Nel quadro geopolitico, la collaborazione tra Ucraina e Polonia nel contrasto ai droni russi, sancita da un accordo firmato dai rispettivi ministri della Difesa, testimonia l’aumento della cooperazione militare nell’Alleanza Atlantica per fronteggiare minacce ibride e tecnologiche.
L’Italia e la leva militare obbligatoria: situazione attuale e scenari futuri
L’Italia, secondo il ministro della Difesa Guido Crosetto, presenta una vulnerabilità significativa in termini di personale militare: al 2023 gli effettivi erano 93.000, ben al di sotto dei 138.000 necessari per garantire una difesa efficace. La sospensione della leva militare obbligatoria, in vigore dal 2005 come da articolo 1929 del Codice dell’ordinamento militare, non ha cancellato la possibilità di riattivarla in caso di emergenza, come previsto dalla Costituzione italiana agli articoli 11, 52 e 78.
In caso di conflitto, l’arruolamento seguirebbe un ordine preciso: prima gli attuali militari, poi gli ex militari con meno di cinque anni di congedo, e infine i civili idonei tra i 18 e i 45 anni. La chiamata alle armi, stabilisce la legge, non può essere rifiutata e la difesa della Patria è considerata un dovere sacro del cittadino.
Dal punto di vista politico, la Lega ha presentato proposte per reintrodurre un servizio militare e civile universale, obbligatorio per sei mesi, ma il dibattito resta frammentato. Il ministro Crosetto ha espresso cautela sull’argomento, mentre la Lega insiste per una leva che coinvolga sia ragazzi che ragazze.

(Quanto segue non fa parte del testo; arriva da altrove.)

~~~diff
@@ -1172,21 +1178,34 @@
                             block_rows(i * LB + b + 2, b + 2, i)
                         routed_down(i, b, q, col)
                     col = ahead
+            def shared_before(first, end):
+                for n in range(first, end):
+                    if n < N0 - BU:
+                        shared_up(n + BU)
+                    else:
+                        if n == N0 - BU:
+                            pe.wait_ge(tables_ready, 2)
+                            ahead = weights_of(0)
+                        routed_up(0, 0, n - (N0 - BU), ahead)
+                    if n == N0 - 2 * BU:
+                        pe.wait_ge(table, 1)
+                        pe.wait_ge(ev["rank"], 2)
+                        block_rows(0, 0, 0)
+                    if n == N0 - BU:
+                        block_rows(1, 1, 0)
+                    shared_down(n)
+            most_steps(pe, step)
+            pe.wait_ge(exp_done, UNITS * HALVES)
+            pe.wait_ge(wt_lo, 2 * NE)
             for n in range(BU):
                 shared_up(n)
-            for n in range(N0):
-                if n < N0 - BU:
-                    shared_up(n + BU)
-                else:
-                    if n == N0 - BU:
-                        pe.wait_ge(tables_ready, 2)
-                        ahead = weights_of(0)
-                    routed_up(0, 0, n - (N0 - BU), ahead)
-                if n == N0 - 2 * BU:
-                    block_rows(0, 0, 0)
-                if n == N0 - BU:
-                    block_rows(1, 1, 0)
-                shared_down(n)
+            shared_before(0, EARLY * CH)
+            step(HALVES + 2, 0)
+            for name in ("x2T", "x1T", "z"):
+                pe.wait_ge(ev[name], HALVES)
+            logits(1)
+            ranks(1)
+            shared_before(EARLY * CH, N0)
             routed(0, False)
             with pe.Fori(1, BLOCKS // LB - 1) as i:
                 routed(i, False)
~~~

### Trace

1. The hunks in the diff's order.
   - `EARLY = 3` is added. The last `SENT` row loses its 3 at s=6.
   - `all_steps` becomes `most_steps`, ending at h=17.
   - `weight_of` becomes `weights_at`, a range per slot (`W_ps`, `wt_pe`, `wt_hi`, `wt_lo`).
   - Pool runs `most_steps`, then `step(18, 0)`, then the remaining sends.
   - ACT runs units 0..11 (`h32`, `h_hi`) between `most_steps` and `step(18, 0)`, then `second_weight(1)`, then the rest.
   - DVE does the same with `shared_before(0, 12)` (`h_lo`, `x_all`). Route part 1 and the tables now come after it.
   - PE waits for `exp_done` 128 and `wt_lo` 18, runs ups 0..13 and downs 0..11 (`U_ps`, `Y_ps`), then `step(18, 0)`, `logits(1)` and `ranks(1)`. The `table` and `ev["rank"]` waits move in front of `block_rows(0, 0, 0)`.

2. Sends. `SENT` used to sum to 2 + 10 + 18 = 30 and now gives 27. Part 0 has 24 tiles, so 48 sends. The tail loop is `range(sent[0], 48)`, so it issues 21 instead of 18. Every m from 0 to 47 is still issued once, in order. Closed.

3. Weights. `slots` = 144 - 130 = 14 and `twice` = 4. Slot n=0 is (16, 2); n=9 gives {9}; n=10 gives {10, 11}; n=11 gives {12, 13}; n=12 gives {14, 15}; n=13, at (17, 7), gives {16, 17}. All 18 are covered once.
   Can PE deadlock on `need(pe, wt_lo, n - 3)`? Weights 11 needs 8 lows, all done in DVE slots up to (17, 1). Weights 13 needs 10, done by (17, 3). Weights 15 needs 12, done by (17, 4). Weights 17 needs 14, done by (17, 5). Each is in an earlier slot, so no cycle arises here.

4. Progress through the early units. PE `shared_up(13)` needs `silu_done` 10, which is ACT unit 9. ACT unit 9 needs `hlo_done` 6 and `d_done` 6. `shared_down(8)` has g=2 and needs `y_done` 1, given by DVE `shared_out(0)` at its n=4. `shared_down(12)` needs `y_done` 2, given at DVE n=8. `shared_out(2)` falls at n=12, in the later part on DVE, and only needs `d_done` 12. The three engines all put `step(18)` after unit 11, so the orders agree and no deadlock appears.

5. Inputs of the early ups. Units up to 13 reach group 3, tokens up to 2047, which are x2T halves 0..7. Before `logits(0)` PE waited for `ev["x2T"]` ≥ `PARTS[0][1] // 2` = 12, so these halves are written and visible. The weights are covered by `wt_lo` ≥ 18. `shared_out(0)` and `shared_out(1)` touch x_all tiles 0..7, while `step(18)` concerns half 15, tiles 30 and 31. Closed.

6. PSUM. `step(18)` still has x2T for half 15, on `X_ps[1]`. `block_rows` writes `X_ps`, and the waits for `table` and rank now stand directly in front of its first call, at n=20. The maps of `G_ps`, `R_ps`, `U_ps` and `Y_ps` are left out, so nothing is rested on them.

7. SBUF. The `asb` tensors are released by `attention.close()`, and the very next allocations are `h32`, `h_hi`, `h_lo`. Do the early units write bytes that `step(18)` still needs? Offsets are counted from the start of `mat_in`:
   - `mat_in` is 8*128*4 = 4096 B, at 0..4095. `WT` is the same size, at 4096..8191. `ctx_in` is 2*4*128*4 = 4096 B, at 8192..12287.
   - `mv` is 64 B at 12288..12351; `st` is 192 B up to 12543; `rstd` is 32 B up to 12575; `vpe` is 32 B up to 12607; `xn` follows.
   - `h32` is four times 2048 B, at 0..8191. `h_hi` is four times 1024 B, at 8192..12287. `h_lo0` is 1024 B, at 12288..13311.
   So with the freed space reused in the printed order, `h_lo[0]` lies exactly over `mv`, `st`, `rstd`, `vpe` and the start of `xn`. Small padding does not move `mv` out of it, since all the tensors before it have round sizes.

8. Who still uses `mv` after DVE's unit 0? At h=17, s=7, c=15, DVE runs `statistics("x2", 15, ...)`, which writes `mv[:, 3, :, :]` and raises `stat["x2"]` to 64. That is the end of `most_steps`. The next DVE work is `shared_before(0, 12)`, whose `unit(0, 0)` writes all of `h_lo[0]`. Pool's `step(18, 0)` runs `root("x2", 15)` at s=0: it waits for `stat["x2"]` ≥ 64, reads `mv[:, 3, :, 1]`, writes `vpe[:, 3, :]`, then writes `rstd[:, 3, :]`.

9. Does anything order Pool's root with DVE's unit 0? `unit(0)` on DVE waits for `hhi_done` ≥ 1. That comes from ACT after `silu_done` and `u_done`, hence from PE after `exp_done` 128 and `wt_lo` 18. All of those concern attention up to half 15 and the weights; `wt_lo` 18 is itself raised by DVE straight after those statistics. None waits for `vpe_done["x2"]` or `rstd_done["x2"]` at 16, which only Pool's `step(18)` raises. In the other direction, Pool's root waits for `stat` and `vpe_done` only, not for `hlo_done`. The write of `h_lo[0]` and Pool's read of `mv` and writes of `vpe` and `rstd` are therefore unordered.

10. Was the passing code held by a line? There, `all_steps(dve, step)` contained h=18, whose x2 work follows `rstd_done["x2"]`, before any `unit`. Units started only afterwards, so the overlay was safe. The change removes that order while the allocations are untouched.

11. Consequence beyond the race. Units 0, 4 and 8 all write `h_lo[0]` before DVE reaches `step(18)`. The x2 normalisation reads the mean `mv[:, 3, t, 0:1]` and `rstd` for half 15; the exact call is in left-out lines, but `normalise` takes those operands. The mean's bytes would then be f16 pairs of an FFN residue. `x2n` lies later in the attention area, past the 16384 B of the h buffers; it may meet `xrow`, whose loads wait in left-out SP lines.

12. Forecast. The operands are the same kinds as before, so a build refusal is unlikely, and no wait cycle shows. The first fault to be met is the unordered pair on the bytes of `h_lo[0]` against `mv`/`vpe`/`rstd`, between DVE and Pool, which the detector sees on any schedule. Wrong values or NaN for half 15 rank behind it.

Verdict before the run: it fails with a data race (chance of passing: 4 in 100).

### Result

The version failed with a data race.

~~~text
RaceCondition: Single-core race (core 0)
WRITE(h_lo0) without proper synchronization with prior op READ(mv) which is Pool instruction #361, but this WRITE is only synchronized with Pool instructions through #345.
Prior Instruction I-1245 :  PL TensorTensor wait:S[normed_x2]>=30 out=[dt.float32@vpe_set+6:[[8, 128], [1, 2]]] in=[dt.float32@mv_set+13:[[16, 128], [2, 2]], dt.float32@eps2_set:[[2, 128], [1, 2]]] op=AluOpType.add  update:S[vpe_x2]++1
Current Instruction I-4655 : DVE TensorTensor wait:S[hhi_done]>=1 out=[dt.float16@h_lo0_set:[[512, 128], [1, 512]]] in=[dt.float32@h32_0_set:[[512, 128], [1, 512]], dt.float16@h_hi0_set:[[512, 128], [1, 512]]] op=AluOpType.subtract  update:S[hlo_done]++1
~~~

Impatti economici e confronto internazionale
Oltre agli aspetti militari, la reintroduzione della leva obbligatoria avrebbe significative ripercussioni sull’economia nazionale. Studi tedeschi evidenziano che un servizio militare esteso a un’intera classe di età potrebbe far calare la produzione economica dell’1,6%, equivalente a circa 70 miliardi di euro. Modelli più limitati, come quello svedese, comporterebbero costi molto più contenuti, intorno ai 3 miliardi di euro.
Il dibattito resta aperto anche alla luce delle attuali tensioni internazionali, con la guerra in Ucraina e l’instabilità in Medio Oriente che spingono i Paesi NATO a rafforzare la propria capacità difensiva, non escludendo misure drastiche come il ritorno della leva obbligatoria.
L’Italia, con i suoi attuali limiti numerici nelle forze armate e le sfide geopolitiche emergenti, si trova quindi a un bivio strategico che potrebbe segnare il futuro della sua difesa e sicurezza nazionale.